- Istimewa
Kurs BCA Hari Ini Melemah, Dolar AS Tembus Rp17.000 di Counter
Jakarta, tvOnenews.com — Kurs BCA hari ini menjadi sorotan pelaku pasar dan nasabah seiring melemahnya nilai tukar rupiah terhadap dolar Amerika Serikat (AS). Berdasarkan data transaksi valas terbaru, rupiah tercatat bergerak di area Rp16.800-an per dolar AS, membuat kurs BCA dolar ikut menyesuaikan di berbagai kanal transaksi, mulai dari e-rate, TT counter, hingga bank notes.
Data kurs tengah Bank Indonesia pada Senin (9/2) menunjukkan nilai tukar rupiah berada di level Rp16.887 per dolar AS. Posisi ini melemah dibandingkan akhir pekan lalu di Rp16.826 per dolar AS. Pelemahan rupiah tersebut tercermin langsung pada kurs beli BCA dan kurs jual BCA di berbagai layanan perbankan.
Kurs BCA Hari Ini (9 Februari 2026)
Berikut rincian kurs BCA hari ini berdasarkan jenis transaksi:
-
e-Rate BCA
-
Kurs jual: Rp16.880 per dolar AS
-
Kurs beli: Rp16.860 per dolar AS
-
Update: 10.17 WIB
-
-
TT Counter BCA
-
Kurs jual: Rp17.005 per dolar AS
-
Kurs beli: Rp16.705 per dolar AS
-
Update: 08.04 WIB
-
-
Bank Notes BCA
-
Kurs jual: Rp17.005 per dolar AS
-
Kurs beli: Rp16.705 per dolar AS
-
Update: 08.06 WIB
-
Data tersebut menunjukkan bahwa kurs dollar BCA di layanan counter dan bank notes telah menembus level Rp17.000 per dolar AS, sementara kurs BCA e-rate relatif lebih kompetitif dan berada di bawah level tersebut. Kondisi ini membuat banyak nasabah lebih memilih transaksi digital karena selisih kurs yang lebih tipis.
Kurs BCA Ikuti Pelemahan Rupiah
Pelemahan rupiah hari ini turut mendorong pergerakan kurs BCA ke level yang lebih tinggi dibandingkan pekan lalu. Jika dibandingkan dengan akhir pekan, kurs jual BCA mengalami kenaikan puluhan poin, mencerminkan tekanan terhadap rupiah di pasar valas domestik.
Penguatan dolar AS di pasar global dan kehati-hatian investor terhadap aset berisiko menjadi salah satu faktor yang mempengaruhi pergerakan nilai tukar.
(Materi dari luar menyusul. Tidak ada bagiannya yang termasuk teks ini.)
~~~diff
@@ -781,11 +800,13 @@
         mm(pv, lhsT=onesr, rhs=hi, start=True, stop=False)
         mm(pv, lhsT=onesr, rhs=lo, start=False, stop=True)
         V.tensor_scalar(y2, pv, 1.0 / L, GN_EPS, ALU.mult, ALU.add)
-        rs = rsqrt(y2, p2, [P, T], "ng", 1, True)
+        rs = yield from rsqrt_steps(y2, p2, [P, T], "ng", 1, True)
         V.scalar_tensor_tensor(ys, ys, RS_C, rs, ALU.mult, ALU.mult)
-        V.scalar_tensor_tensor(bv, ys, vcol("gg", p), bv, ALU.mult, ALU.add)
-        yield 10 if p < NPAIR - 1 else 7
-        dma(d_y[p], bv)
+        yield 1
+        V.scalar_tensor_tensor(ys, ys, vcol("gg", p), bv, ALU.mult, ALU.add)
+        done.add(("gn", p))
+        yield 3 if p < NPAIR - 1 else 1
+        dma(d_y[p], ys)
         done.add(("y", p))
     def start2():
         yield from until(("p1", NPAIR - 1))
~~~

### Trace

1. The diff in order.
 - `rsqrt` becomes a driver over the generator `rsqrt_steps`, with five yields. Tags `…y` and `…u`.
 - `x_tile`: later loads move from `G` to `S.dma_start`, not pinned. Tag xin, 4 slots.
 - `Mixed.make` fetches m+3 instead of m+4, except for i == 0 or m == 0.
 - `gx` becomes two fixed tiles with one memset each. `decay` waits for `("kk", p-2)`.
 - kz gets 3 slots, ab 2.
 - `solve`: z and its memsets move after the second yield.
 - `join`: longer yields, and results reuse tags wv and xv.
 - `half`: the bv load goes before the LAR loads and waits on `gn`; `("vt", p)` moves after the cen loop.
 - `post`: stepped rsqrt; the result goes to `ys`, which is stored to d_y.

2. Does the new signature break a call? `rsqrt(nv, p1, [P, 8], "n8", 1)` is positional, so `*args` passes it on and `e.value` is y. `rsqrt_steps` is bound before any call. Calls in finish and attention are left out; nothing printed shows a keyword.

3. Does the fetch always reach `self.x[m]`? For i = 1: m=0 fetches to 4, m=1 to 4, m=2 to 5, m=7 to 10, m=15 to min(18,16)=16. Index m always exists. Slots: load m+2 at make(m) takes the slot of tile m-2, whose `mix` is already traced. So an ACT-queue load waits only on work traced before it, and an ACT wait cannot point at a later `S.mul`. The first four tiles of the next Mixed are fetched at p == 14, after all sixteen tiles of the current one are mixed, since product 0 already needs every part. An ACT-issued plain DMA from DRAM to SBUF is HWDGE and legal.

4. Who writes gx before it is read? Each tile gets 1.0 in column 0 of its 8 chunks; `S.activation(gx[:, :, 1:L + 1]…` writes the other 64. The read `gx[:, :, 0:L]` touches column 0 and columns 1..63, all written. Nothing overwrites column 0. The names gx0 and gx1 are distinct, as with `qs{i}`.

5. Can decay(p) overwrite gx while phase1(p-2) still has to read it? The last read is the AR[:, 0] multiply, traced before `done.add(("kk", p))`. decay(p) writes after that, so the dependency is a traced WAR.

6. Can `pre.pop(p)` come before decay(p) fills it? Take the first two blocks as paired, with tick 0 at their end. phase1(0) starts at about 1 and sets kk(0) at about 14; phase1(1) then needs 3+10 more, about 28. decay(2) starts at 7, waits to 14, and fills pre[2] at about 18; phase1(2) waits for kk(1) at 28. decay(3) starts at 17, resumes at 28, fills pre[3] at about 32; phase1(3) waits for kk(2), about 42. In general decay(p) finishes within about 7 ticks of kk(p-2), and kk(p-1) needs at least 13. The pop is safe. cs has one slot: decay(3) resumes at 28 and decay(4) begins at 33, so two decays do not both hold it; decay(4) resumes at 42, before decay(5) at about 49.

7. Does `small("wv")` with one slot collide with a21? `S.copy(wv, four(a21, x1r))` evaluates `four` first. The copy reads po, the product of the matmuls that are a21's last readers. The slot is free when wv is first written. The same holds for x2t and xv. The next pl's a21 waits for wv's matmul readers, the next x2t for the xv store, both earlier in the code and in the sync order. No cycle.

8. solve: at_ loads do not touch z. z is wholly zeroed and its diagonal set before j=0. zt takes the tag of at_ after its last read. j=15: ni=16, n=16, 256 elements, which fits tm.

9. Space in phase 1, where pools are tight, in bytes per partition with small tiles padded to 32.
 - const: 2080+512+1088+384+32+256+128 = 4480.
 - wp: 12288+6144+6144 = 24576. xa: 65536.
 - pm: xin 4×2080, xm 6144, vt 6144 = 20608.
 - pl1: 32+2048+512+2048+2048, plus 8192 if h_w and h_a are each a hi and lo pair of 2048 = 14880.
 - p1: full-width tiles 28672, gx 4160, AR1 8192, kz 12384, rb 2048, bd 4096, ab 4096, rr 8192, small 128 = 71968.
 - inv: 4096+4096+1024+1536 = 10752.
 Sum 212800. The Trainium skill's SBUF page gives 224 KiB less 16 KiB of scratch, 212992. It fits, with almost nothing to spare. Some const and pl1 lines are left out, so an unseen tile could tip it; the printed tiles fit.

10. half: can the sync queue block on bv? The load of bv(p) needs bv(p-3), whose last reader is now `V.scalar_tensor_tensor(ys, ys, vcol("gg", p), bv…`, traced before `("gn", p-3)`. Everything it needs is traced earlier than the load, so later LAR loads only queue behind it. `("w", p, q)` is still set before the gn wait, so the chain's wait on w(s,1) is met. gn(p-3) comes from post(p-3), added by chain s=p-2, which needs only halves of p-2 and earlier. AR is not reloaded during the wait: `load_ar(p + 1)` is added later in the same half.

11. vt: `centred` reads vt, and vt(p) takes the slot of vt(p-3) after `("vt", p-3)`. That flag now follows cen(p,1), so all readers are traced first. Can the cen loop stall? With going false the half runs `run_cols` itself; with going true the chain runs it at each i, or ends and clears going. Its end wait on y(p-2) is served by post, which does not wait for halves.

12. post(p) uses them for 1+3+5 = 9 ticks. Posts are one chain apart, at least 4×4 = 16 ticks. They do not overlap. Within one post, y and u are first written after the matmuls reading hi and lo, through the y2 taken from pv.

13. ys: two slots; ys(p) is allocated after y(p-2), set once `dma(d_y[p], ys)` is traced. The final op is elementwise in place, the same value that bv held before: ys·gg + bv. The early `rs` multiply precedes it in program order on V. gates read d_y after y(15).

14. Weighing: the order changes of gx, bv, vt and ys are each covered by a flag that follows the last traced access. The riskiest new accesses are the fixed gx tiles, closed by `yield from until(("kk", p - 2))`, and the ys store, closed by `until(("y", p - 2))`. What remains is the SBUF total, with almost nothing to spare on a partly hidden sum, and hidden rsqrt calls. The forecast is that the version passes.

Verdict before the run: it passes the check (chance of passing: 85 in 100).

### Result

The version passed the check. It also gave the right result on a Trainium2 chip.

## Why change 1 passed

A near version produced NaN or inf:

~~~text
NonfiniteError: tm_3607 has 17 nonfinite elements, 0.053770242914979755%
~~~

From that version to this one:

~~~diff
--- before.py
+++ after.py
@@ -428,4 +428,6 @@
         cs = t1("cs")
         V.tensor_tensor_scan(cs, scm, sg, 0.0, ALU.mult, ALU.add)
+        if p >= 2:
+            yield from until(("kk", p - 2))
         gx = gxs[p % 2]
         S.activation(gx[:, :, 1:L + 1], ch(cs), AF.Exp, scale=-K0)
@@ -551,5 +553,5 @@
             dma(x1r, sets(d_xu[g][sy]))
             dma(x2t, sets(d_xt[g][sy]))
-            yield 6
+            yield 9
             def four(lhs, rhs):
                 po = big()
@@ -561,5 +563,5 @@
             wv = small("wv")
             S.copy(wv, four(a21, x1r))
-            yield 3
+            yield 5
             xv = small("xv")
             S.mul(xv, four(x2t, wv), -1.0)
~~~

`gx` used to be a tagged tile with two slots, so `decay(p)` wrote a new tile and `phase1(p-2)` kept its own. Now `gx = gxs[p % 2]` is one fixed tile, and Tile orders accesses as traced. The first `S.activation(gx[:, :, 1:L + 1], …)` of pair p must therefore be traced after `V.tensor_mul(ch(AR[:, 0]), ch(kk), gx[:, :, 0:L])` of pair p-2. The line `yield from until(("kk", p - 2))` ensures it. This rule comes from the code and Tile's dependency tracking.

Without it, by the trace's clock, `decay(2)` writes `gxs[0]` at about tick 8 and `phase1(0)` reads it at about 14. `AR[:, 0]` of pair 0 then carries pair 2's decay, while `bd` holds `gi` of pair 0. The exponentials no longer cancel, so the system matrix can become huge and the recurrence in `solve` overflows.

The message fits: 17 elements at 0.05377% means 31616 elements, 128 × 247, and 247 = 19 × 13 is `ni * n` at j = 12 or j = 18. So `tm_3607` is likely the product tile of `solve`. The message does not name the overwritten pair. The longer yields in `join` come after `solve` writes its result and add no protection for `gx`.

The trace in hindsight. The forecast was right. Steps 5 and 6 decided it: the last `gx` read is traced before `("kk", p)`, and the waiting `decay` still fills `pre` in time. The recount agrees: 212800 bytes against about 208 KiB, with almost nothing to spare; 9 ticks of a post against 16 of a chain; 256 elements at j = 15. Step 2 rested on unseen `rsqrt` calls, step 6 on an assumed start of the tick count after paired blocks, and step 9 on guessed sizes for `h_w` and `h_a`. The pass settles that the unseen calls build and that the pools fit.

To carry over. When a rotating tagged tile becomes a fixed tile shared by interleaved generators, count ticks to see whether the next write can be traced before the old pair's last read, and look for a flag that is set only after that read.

Kondisi tersebut langsung tercermin pada nilai tukar BCA, baik di transaksi tunai maupun non-tunai.
Perbandingan Kurs BCA dengan Bank Lain
Dalam pemantauan kurs jual beli di delapan bank besar nasional, kurs jual BCA berada di kisaran Rp16.880 hingga Rp17.005 per dolar AS, tergantung jenis transaksi. Angka ini masih berada di tengah rentang pergerakan bank-bank besar lainnya, yang mencatat kurs jual antara Rp16.870 hingga Rp17.020 per dolar AS.
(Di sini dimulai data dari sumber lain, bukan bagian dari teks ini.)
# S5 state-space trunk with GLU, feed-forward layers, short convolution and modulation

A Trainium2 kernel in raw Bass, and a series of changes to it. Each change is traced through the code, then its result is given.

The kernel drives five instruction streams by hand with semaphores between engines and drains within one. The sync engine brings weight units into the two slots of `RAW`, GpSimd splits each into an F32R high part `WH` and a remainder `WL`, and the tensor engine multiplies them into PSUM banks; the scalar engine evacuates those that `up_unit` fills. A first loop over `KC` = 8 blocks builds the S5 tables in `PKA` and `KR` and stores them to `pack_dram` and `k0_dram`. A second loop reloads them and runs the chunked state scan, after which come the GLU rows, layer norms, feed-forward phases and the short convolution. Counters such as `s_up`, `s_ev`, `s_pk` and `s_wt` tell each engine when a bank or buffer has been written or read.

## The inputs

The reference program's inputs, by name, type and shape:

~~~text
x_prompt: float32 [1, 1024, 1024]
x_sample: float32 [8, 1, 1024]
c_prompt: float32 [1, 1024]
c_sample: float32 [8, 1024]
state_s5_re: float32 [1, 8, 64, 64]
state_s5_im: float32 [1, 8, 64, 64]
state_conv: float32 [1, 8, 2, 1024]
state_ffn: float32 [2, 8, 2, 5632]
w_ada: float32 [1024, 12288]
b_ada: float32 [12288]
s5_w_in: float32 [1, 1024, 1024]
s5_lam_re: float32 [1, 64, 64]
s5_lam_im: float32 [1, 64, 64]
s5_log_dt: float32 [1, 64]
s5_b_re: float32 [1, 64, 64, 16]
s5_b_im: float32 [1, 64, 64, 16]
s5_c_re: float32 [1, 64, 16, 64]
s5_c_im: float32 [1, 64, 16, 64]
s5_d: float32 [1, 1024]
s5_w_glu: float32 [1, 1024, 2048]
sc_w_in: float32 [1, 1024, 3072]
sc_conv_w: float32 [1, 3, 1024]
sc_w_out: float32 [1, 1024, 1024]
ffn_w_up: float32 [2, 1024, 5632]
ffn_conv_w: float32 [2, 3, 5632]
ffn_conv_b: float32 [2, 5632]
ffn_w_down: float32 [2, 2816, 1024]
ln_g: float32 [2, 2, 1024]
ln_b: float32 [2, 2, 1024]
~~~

Untuk kurs beli, kurs beli BCA tercatat di rentang Rp16.705 hingga Rp16.860 per dolar AS. Nilai tersebut juga relatif kompetitif dibandingkan bank lain, meski masih dipengaruhi oleh jenis layanan yang digunakan nasabah.
Jenis Kurs BCA yang Perlu Diketahui
Nasabah perlu memahami perbedaan jenis kurs BCA dolar agar bisa memilih layanan yang paling sesuai dengan kebutuhan:
-
e-Rate BCA: Berlaku untuk transaksi valas melalui e-Banking, biasanya menawarkan kurs paling kompetitif.
-
TT Counter BCA: Berlaku saat transaksi dilakukan langsung di counter cabang BCA.
-
Bank Notes BCA: Digunakan untuk transaksi jual beli valas dalam bentuk uang tunai fisik.
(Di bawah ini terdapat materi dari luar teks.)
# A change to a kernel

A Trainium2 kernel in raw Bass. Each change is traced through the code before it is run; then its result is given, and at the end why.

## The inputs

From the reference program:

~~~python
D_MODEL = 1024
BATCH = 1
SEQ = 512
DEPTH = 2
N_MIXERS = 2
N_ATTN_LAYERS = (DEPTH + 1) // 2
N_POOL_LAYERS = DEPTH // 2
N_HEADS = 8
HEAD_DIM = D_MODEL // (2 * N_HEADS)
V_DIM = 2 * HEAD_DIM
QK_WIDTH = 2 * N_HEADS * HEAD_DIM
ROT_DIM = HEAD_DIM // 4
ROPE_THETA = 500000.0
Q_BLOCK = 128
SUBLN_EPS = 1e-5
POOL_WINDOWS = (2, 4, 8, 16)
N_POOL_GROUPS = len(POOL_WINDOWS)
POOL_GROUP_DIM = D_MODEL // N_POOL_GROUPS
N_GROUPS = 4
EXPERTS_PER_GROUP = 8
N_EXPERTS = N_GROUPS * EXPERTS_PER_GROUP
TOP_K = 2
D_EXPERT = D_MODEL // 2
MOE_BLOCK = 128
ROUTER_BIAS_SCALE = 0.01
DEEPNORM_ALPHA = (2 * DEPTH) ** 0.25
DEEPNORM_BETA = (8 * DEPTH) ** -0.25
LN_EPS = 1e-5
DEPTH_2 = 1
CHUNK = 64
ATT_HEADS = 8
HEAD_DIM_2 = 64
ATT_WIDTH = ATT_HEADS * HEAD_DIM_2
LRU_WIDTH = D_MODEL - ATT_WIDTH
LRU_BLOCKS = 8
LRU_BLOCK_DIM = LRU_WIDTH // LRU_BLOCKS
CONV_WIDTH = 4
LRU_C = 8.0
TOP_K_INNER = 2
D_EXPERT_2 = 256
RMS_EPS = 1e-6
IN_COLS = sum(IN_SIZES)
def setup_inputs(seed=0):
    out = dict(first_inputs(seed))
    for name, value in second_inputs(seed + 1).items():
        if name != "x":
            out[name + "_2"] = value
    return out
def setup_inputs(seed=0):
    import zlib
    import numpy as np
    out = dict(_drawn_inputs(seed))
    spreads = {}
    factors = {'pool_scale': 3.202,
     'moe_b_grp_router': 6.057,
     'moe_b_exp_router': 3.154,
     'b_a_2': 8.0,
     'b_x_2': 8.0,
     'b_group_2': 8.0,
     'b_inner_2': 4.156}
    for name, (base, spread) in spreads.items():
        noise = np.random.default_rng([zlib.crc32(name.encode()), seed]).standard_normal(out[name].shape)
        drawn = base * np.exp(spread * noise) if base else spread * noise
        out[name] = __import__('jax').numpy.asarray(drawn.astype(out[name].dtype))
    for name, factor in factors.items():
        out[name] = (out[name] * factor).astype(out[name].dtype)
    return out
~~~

Perbedaan jenis transaksi ini membuat kurs BCA hari ini bisa bervariasi meski dalam hari yang sama, tergantung kanal yang digunakan nasabah.
Kurs BCA Jadi Acuan Nasabah dan Pelaku Usaha
Pergerakan kurs BCA menjadi acuan penting bagi nasabah individu, pelaku usaha, hingga importir dan eksportir. Fluktuasi kurs beli BCA dan kurs jual BCA berdampak langsung pada biaya transaksi internasional, pembayaran impor, hingga perencanaan keuangan perusahaan.
Dengan rupiah yang masih bergerak fluktuatif, nasabah disarankan memantau kurs BCA hari ini secara berkala, terutama bagi yang memiliki kebutuhan transaksi dolar AS dalam waktu dekat. Selisih kurs antar layanan bisa menjadi faktor penentu efisiensi transaksi, khususnya saat nilai tukar berada di level tinggi seperti saat ini.
Kondisi pasar global dan sentimen domestik diperkirakan masih akan mempengaruhi pergerakan rupiah ke depan, sehingga kurs BCA dolar berpotensi terus bergerak dinamis dalam beberapa hari mendatang. (nsp)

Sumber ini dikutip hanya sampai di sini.